◆ Your assignment:
Restate word for word the lines in the listing below, starting at the line containing "cols], ACT.Copy).then_inc(w0_hi_done, 1)" and ending at the line containing "# ... lines 312 to 314 left out", both included; leave out the rest.

### Input records

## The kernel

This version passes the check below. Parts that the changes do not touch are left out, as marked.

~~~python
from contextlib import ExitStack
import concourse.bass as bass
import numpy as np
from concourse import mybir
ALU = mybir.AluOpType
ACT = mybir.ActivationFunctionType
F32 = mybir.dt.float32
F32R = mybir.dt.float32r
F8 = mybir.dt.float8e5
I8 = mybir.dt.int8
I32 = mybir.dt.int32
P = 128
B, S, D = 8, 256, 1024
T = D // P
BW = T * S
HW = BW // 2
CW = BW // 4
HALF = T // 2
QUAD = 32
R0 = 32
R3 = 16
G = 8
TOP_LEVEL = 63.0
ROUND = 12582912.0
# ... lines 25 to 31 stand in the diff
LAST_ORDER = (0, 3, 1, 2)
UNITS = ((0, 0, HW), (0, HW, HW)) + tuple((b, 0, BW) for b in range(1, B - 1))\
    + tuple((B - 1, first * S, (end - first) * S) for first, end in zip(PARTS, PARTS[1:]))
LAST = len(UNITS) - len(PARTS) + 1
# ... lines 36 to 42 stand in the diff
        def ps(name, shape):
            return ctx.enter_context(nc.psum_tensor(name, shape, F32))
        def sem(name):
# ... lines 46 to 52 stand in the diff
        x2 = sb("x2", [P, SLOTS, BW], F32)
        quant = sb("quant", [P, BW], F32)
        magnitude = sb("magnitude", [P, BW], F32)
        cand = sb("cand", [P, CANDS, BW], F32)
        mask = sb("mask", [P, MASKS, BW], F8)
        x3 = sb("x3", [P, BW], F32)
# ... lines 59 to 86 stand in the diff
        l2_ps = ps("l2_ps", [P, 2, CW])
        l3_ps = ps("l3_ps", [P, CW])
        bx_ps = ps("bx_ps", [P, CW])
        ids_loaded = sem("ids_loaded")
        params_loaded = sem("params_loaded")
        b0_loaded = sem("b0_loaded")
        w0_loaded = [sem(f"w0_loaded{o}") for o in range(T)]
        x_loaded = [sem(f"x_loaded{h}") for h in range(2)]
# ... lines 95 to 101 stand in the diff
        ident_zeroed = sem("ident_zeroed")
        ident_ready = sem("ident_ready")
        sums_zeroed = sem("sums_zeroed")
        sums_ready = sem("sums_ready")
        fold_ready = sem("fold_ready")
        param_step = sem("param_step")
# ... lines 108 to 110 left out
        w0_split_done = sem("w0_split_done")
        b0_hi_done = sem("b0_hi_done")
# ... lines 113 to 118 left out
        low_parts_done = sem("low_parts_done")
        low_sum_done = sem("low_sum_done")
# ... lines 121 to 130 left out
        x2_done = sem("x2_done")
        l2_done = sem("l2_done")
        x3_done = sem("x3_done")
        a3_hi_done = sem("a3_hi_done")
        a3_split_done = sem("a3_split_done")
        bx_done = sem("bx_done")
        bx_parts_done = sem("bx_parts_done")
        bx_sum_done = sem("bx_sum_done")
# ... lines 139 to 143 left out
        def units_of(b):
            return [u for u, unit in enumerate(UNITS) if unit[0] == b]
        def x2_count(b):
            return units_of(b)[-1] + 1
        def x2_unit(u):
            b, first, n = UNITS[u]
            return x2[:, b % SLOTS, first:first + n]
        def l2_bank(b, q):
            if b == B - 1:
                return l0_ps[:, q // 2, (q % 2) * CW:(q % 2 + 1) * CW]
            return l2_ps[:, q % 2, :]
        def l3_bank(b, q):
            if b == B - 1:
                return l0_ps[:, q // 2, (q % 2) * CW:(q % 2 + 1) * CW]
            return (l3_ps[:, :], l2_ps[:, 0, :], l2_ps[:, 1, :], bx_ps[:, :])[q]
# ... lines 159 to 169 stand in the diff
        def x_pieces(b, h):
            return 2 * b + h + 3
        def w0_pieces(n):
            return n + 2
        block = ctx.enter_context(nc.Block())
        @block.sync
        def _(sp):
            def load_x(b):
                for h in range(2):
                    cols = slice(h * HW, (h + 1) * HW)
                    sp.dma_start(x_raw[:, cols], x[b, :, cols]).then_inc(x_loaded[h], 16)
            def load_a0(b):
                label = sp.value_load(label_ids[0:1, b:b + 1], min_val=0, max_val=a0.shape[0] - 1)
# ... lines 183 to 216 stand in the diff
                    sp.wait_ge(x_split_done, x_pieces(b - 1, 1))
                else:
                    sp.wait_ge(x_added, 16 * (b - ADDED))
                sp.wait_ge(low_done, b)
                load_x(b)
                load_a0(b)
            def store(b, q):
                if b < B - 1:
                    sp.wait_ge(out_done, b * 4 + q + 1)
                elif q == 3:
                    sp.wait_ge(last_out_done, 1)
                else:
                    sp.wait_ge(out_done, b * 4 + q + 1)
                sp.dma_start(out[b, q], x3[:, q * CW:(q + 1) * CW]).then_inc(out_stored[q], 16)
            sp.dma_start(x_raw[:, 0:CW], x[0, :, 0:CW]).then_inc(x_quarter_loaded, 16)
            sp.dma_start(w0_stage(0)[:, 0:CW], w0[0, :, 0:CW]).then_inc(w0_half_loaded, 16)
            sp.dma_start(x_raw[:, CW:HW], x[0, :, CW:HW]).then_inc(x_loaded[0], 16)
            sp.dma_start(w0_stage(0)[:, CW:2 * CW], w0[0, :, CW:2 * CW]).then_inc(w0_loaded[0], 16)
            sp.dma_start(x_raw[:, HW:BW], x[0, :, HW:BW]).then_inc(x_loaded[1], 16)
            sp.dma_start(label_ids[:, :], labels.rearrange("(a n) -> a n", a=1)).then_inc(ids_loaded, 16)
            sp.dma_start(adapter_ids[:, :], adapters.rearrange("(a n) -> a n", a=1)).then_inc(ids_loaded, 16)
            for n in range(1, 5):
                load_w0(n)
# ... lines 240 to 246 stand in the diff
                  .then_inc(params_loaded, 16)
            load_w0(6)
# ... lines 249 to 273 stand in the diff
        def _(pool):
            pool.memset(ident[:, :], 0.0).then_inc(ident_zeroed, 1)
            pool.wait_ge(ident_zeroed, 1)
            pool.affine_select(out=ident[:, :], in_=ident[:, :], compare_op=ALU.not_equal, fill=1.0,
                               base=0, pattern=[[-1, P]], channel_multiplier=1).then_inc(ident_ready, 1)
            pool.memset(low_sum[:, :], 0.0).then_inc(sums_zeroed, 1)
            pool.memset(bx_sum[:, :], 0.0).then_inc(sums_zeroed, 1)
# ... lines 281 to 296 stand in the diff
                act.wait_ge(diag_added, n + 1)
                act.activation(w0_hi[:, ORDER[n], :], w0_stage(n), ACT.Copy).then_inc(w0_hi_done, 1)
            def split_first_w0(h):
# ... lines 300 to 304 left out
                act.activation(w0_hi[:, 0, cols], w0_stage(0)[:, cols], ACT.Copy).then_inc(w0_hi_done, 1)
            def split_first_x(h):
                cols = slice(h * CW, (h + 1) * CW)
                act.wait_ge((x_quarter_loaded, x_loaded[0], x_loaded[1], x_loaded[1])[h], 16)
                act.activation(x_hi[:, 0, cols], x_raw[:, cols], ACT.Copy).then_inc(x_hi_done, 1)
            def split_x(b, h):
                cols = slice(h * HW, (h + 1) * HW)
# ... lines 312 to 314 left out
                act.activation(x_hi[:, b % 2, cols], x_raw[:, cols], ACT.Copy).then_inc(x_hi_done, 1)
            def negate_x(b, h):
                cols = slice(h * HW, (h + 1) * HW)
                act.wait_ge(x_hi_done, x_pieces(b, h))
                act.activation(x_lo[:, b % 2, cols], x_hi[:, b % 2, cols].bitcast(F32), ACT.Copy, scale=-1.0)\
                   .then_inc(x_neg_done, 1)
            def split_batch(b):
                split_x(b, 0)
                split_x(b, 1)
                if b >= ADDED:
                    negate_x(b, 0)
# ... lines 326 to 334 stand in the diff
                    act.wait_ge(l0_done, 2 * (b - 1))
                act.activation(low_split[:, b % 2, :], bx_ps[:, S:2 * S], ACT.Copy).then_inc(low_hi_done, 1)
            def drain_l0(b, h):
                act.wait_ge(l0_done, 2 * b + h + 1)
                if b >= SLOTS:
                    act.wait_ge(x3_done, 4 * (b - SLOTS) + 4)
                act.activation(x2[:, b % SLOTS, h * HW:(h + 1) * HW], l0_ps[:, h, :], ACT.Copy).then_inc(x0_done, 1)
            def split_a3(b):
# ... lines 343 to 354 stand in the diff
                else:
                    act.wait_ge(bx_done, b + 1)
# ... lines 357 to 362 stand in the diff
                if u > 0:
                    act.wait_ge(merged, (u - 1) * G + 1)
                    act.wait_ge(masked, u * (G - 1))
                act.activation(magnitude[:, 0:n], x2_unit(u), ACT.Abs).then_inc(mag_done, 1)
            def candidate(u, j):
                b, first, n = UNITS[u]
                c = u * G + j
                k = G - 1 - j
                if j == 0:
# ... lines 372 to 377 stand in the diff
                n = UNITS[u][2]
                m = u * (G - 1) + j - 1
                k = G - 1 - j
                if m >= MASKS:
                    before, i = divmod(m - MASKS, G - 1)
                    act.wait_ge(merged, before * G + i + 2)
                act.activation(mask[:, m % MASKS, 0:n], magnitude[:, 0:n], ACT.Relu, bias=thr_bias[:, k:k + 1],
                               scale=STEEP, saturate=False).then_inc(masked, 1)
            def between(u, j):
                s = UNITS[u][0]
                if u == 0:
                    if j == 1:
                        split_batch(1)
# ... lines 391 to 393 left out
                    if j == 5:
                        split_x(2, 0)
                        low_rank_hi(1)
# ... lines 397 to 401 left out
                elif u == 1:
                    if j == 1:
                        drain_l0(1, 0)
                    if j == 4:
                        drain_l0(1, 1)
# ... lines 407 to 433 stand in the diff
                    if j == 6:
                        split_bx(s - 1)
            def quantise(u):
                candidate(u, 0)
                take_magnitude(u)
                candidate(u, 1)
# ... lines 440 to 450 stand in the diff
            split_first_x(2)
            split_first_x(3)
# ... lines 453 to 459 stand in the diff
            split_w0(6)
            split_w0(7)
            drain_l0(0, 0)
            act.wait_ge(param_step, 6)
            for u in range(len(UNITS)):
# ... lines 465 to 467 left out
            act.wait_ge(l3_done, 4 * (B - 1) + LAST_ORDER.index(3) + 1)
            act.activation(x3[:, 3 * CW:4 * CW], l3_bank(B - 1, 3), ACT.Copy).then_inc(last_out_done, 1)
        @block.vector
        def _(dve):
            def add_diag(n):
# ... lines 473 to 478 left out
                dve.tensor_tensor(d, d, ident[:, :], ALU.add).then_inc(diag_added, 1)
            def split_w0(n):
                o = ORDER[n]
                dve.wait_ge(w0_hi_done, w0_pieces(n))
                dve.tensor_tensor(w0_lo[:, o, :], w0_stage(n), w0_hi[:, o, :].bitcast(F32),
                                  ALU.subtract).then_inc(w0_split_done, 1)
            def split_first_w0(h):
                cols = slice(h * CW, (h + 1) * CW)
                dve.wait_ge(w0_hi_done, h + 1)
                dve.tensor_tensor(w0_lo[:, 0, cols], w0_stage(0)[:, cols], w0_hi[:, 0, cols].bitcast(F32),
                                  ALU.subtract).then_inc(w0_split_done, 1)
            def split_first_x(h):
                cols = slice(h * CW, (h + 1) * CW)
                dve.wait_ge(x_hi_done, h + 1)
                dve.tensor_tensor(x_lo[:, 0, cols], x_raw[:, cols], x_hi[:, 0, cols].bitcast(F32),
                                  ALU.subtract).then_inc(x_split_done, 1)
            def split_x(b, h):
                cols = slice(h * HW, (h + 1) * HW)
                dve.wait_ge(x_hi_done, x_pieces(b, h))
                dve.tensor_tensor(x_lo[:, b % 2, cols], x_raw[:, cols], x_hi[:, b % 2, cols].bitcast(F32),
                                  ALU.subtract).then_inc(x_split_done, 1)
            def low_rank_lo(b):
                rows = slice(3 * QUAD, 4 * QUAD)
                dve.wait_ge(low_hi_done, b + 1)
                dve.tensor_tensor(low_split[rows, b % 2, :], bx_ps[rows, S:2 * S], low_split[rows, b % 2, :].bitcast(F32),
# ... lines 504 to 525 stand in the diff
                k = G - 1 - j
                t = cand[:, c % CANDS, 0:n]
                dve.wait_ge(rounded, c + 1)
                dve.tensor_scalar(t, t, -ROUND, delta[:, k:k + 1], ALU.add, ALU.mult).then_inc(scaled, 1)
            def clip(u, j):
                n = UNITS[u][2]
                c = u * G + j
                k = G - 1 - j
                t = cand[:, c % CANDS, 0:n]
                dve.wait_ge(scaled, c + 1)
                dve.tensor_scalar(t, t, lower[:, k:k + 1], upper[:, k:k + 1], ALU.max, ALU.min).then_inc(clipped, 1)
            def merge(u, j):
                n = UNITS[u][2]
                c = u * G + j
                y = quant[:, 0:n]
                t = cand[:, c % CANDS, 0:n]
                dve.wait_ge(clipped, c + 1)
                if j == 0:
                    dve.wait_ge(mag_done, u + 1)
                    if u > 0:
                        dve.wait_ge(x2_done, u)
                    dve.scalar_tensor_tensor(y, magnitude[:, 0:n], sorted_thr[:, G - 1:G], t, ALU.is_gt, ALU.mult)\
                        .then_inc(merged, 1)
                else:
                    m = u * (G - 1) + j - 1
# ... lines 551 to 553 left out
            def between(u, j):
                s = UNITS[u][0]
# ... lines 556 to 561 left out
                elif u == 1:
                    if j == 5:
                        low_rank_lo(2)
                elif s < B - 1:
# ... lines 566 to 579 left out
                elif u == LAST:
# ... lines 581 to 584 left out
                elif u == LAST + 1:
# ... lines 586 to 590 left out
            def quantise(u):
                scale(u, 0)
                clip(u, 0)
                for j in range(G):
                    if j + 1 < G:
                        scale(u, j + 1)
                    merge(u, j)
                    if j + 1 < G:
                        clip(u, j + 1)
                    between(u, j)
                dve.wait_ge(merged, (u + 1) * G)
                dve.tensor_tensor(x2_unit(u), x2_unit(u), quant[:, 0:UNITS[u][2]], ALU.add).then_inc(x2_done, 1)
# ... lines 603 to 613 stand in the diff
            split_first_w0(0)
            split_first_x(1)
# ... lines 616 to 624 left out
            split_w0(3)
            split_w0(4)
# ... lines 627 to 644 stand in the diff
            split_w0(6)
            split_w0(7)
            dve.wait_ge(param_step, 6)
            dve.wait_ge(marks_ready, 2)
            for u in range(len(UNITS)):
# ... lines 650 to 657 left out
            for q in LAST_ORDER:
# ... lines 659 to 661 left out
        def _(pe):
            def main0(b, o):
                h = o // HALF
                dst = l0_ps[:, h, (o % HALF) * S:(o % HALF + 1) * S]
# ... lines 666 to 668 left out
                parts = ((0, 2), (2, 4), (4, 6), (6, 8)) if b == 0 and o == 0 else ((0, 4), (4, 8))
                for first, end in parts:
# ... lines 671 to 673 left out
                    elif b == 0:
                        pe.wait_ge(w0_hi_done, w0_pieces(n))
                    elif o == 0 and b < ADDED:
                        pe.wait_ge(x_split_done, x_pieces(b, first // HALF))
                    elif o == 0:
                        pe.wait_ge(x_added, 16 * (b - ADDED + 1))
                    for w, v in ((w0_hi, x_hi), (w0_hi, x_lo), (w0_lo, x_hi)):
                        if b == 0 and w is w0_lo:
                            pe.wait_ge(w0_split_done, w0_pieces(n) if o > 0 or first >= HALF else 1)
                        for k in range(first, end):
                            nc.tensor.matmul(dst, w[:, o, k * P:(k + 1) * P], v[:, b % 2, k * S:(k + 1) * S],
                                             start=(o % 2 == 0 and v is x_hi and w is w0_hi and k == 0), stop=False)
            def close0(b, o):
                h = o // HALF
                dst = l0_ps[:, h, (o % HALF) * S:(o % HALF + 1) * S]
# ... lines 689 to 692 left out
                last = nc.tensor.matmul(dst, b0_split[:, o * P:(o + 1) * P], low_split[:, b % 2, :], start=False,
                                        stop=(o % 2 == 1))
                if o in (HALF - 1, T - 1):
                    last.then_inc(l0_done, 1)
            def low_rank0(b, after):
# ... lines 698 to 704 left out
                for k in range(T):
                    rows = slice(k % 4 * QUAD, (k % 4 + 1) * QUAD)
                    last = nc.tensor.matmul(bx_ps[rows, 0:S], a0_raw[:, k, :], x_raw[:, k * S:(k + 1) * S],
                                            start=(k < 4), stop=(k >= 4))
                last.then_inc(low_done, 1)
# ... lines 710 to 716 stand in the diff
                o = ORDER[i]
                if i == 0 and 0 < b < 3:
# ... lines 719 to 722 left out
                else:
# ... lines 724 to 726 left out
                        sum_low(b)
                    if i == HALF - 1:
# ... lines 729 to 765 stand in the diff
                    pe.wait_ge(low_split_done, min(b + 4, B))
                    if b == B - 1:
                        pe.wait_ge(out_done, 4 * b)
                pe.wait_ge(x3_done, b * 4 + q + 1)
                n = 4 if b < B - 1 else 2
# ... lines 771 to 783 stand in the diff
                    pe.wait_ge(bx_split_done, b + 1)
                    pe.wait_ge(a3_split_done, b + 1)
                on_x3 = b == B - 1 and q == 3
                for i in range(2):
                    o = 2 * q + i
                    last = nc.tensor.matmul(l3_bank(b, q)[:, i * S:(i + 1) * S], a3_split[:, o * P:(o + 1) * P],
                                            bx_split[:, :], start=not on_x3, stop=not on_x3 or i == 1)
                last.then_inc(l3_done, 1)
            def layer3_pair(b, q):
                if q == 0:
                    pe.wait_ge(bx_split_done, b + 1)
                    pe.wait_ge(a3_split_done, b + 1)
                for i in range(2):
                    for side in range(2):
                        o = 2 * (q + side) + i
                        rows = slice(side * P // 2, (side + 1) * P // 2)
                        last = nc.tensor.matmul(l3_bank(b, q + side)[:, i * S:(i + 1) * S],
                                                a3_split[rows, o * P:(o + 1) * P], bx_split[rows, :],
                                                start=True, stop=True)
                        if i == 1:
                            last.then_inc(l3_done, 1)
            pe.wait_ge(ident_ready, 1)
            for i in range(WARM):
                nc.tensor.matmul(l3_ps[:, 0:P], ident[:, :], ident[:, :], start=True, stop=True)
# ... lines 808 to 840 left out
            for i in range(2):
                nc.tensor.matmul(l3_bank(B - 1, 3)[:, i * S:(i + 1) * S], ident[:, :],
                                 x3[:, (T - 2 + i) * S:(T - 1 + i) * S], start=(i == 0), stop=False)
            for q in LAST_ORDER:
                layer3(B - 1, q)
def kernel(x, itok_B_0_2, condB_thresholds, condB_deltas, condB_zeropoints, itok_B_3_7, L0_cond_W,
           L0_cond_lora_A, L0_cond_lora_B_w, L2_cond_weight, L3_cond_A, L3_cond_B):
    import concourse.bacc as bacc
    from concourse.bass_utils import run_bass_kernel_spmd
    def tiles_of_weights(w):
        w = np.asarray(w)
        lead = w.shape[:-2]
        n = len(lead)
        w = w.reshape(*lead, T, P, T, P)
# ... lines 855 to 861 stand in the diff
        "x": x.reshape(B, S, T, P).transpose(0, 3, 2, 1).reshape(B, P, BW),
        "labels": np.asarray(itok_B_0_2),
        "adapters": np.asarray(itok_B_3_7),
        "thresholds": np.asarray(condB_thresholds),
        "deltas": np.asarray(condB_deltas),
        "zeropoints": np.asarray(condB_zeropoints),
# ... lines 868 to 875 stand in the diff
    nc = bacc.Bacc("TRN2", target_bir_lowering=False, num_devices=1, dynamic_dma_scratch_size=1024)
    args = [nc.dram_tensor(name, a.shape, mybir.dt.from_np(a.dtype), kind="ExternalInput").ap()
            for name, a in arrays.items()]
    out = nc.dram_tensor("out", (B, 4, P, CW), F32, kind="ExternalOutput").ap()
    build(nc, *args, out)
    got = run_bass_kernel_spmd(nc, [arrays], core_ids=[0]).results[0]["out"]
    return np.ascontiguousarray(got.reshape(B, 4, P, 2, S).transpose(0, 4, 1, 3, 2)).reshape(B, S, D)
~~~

######

◆ Exercise output:
                act.activation(w0_hi[:, 0, cols], w0_stage(0)[:, cols], ACT.Copy).then_inc(w0_hi_done, 1)
            def split_first_x(h):
                cols = slice(h * CW, (h + 1) * CW)
                act.wait_ge((x_quarter_loaded, x_loaded[0], x_loaded[1], x_loaded[1])[h], 16)
                act.activation(x_hi[:, 0, cols], x_raw[:, cols], ACT.Copy).then_inc(x_hi_done, 1)
            def split_x(b, h):
                cols = slice(h * HW, (h + 1) * HW)
# ... lines 312 to 314 left out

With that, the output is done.